Половина десятого утра. Я сижу за столом в офисе и дожидаюсь его возвращения. Телефон у него выключен — мой партнер, должно быть, неплохо развлекся этой ночью. На столе у меня пачка газет, и буквально в каждой из них на первой полосе — Ванесса. Mirror, Mail, Express, Times — повсюду фотографии. Снимок в Telegraph занимает почти полстраницы. Ванесса сияет. Она держится с достоинством настоящей звезды. Ее изящно подстриженные темные волосы и белая кожа контрастируют с роскошным фиолетовым шелком.
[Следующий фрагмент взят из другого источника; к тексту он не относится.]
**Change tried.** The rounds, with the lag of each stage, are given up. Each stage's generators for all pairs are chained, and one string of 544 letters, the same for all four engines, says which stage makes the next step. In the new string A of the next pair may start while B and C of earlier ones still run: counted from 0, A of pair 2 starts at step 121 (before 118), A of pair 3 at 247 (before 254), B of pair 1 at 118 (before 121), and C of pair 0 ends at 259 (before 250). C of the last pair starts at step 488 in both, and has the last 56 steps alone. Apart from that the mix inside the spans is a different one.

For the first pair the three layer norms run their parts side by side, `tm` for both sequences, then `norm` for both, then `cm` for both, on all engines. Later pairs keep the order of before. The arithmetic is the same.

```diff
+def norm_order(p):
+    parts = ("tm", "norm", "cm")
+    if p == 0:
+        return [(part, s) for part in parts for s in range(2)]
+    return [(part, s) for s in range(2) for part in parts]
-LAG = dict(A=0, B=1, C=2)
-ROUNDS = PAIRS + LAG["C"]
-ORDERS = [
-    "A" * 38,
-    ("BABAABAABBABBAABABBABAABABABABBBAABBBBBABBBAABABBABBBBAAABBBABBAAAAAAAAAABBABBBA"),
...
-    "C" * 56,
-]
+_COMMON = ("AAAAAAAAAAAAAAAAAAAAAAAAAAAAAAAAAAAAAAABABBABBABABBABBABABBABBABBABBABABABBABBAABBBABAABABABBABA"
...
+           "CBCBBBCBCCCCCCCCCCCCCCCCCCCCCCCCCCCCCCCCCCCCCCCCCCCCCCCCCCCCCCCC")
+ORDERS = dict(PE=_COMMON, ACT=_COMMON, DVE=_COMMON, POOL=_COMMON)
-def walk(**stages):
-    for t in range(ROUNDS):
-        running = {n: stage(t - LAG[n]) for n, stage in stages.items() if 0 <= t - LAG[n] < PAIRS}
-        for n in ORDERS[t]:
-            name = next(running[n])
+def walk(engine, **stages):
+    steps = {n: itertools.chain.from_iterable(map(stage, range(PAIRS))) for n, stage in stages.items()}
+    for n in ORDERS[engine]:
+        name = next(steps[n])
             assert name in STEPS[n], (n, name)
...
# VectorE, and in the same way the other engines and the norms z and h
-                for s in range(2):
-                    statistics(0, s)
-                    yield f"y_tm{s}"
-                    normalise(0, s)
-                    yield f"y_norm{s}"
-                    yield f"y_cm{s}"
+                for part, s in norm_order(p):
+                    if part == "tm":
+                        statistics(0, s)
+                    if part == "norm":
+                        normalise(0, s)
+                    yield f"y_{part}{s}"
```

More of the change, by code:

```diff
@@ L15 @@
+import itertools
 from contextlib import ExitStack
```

Смотрится она потрясающе. Платье смотрится потрясающе. Я в невероятном блаженстве. Никогда еще мои творения не помещали на первой полосе. Ванесса ухитрилась затмить Джорджа Клуни — а это, если учесть, как любит его пресса, что- нибудь да значит.
Внизу хлопает входная дверь. Я слышу шарканье кожаных подошв на лестнице. Александр.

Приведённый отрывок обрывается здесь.